Data entries:
▬▬▬▬▬▬▬▬▬▬
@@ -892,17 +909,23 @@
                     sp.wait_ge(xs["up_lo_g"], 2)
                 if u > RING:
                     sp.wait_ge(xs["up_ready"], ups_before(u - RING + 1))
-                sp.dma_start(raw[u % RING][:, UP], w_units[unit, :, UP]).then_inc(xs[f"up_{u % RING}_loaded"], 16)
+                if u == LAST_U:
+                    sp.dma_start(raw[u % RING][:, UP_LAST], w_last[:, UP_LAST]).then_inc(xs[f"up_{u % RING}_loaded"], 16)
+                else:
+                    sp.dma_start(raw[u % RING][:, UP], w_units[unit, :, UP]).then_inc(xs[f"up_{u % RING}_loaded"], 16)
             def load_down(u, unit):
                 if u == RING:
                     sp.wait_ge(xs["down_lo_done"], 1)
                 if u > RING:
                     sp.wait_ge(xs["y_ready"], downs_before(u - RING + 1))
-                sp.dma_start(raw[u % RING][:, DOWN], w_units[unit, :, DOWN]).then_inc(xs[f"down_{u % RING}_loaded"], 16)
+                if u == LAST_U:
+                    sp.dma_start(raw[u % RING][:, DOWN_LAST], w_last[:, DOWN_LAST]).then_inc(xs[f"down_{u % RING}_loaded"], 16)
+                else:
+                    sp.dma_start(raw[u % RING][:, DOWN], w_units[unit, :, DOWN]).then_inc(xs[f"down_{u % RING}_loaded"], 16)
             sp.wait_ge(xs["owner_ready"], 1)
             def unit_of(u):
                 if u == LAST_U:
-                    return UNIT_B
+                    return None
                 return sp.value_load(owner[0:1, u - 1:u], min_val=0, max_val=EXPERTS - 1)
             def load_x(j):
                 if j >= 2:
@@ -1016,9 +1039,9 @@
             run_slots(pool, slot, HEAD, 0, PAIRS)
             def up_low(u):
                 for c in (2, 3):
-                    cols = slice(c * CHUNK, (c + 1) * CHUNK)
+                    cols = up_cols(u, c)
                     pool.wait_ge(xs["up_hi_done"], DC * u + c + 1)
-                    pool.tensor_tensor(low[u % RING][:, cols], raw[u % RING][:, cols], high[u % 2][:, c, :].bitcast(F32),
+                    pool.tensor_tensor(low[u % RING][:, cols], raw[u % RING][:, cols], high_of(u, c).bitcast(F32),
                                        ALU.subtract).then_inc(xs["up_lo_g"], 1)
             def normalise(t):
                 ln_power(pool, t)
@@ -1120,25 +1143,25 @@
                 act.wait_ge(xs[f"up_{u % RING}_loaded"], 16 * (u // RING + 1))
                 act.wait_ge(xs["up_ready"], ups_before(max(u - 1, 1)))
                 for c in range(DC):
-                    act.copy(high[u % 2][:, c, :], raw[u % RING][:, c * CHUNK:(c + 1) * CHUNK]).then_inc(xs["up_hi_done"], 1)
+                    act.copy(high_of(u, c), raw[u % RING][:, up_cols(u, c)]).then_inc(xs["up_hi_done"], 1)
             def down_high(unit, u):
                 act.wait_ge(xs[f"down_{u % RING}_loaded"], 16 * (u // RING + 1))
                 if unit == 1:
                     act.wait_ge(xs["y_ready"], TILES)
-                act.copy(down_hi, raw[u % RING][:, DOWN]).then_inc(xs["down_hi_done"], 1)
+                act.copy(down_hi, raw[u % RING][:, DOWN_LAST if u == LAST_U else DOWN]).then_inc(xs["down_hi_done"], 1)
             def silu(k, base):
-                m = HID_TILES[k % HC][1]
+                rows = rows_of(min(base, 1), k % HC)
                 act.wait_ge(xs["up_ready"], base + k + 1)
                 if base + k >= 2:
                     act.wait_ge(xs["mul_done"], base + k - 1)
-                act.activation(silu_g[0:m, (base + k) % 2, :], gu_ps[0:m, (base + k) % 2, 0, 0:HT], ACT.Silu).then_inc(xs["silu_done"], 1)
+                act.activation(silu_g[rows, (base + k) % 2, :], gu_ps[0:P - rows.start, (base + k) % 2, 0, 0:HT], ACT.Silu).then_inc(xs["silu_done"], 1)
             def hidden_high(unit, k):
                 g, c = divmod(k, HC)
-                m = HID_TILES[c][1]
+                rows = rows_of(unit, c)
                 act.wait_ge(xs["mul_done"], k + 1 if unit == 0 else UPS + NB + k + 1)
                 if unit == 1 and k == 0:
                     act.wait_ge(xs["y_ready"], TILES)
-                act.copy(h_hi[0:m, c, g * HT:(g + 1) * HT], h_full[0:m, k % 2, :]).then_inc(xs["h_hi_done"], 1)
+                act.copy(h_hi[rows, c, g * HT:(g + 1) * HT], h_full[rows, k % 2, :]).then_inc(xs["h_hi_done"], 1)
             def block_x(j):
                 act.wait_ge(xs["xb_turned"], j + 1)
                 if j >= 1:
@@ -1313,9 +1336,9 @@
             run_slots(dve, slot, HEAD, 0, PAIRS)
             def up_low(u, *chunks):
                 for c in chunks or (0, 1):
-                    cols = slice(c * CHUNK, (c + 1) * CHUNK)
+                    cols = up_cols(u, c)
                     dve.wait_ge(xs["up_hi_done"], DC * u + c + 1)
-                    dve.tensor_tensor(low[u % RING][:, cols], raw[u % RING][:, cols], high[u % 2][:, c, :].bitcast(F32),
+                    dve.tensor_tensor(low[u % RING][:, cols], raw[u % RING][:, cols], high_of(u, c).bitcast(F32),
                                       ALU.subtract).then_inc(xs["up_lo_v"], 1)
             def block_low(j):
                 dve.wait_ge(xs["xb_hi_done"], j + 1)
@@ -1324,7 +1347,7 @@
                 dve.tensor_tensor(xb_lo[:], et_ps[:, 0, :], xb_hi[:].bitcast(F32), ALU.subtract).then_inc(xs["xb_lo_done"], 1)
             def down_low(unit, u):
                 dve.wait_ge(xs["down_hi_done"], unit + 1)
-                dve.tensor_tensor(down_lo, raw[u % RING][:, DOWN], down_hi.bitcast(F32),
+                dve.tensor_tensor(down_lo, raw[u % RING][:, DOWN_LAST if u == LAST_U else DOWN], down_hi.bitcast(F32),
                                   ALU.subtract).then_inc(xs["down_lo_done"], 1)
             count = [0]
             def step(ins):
▬▬▬▬▬▬▬▬▬▬
### Exercise description
Exactly as they are written, print the entries again.

### Task response
@@ -892,17 +909,23 @@
                     sp.wait_ge(xs["up_lo_g"], 2)
                 if u > RING:
                     sp.wait_ge(xs["up_ready"], ups_before(u - RING + 1))
-                sp.dma_start(raw[u % RING][:, UP], w_units[unit, :, UP]).then_inc(xs[f"up_{u % RING}_loaded"], 16)
+                if u == LAST_U:
+                    sp.dma_start(raw[u % RING][:, UP_LAST], w_last[:, UP_LAST]).then_inc(xs[f"up_{u % RING}_loaded"], 16)
+                else:
+                    sp.dma_start(raw[u % RING][:, UP], w_units[unit, :, UP]).then_inc(xs[f"up_{u % RING}_loaded"], 16)
             def load_down(u, unit):
                 if u == RING:
                     sp.wait_ge(xs["down_lo_done"], 1)
                 if u > RING:
                     sp.wait_ge(xs["y_ready"], downs_before(u - RING + 1))
-                sp.dma_start(raw[u % RING][:, DOWN], w_units[unit, :, DOWN]).then_inc(xs[f"down_{u % RING}_loaded"], 16)
+                if u == LAST_U:
+                    sp.dma_start(raw[u % RING][:, DOWN_LAST], w_last[:, DOWN_LAST]).then_inc(xs[f"down_{u % RING}_loaded"], 16)
+                else:
+                    sp.dma_start(raw[u % RING][:, DOWN], w_units[unit, :, DOWN]).then_inc(xs[f"down_{u % RING}_loaded"], 16)
             sp.wait_ge(xs["owner_ready"], 1)
             def unit_of(u):
                 if u == LAST_U:
-                    return UNIT_B
+                    return None
                 return sp.value_load(owner[0:1, u - 1:u], min_val=0, max_val=EXPERTS - 1)
             def load_x(j):
                 if j >= 2:
@@ -1016,9 +1039,9 @@
             run_slots(pool, slot, HEAD, 0, PAIRS)
             def up_low(u):
                 for c in (2, 3):
-                    cols = slice(c * CHUNK, (c + 1) * CHUNK)
+                    cols = up_cols(u, c)
                     pool.wait_ge(xs["up_hi_done"], DC * u + c + 1)
-                    pool.tensor_tensor(low[u % RING][:, cols], raw[u % RING][:, cols], high[u % 2][:, c, :].bitcast(F32),
+                    pool.tensor_tensor(low[u % RING][:, cols], raw[u % RING][:, cols], high_of(u, c).bitcast(F32),
                                        ALU.subtract).then_inc(xs["up_lo_g"], 1)
             def normalise(t):
                 ln_power(pool, t)
@@ -1120,25 +1143,25 @@
                 act.wait_ge(xs[f"up_{u % RING}_loaded"], 16 * (u // RING + 1))
                 act.wait_ge(xs["up_ready"], ups_before(max(u - 1, 1)))
                 for c in range(DC):
-                    act.copy(high[u % 2][:, c, :], raw[u % RING][:, c * CHUNK:(c + 1) * CHUNK]).then_inc(xs["up_hi_done"], 1)
+                    act.copy(high_of(u, c), raw[u % RING][:, up_cols(u, c)]).then_inc(xs["up_hi_done"], 1)
             def down_high(unit, u):
                 act.wait_ge(xs[f"down_{u % RING}_loaded"], 16 * (u // RING + 1))
                 if unit == 1:
                     act.wait_ge(xs["y_ready"], TILES)
-                act.copy(down_hi, raw[u % RING][:, DOWN]).then_inc(xs["down_hi_done"], 1)
+                act.copy(down_hi, raw[u % RING][:, DOWN_LAST if u == LAST_U else DOWN]).then_inc(xs["down_hi_done"], 1)
             def silu(k, base):
-                m = HID_TILES[k % HC][1]
+                rows = rows_of(min(base, 1), k % HC)
                 act.wait_ge(xs["up_ready"], base + k + 1)
                 if base + k >= 2:
                     act.wait_ge(xs["mul_done"], base + k - 1)
-                act.activation(silu_g[0:m, (base + k) % 2, :], gu_ps[0:m, (base + k) % 2, 0, 0:HT], ACT.Silu).then_inc(xs["silu_done"], 1)
+                act.activation(silu_g[rows, (base + k) % 2, :], gu_ps[0:P - rows.start, (base + k) % 2, 0, 0:HT], ACT.Silu).then_inc(xs["silu_done"], 1)
             def hidden_high(unit, k):
                 g, c = divmod(k, HC)
-                m = HID_TILES[c][1]
+                rows = rows_of(unit, c)
                 act.wait_ge(xs["mul_done"], k + 1 if unit == 0 else UPS + NB + k + 1)
                 if unit == 1 and k == 0:
                     act.wait_ge(xs["y_ready"], TILES)
-                act.copy(h_hi[0:m, c, g * HT:(g + 1) * HT], h_full[0:m, k % 2, :]).then_inc(xs["h_hi_done"], 1)
+                act.copy(h_hi[rows, c, g * HT:(g + 1) * HT], h_full[rows, k % 2, :]).then_inc(xs["h_hi_done"], 1)
             def block_x(j):
                 act.wait_ge(xs["xb_turned"], j + 1)
                 if j >= 1:
@@ -1313,9 +1336,9 @@
             run_slots(dve, slot, HEAD, 0, PAIRS)
             def up_low(u, *chunks):
                 for c in chunks or (0, 1):
-                    cols = slice(c * CHUNK, (c + 1) * CHUNK)
+                    cols = up_cols(u, c)
                     dve.wait_ge(xs["up_hi_done"], DC * u + c + 1)
-                    dve.tensor_tensor(low[u % RING][:, cols], raw[u % RING][:, cols], high[u % 2][:, c, :].bitcast(F32),
+                    dve.tensor_tensor(low[u % RING][:, cols], raw[u % RING][:, cols], high_of(u, c).bitcast(F32),
                                       ALU.subtract).then_inc(xs["up_lo_v"], 1)
             def block_low(j):
                 dve.wait_ge(xs["xb_hi_done"], j + 1)
@@ -1324,7 +1347,7 @@
                 dve.tensor_tensor(xb_lo[:], et_ps[:, 0, :], xb_hi[:].bitcast(F32), ALU.subtract).then_inc(xs["xb_lo_done"], 1)
             def down_low(unit, u):
                 dve.wait_ge(xs["down_hi_done"], unit + 1)
-                dve.tensor_tensor(down_lo, raw[u % RING][:, DOWN], down_hi.bitcast(F32),
+                dve.tensor_tensor(down_lo, raw[u % RING][:, DOWN_LAST if u == LAST_U else DOWN], down_hi.bitcast(F32),
                                   ALU.subtract).then_inc(xs["down_lo_done"], 1)
             count = [0]
             def step(ins):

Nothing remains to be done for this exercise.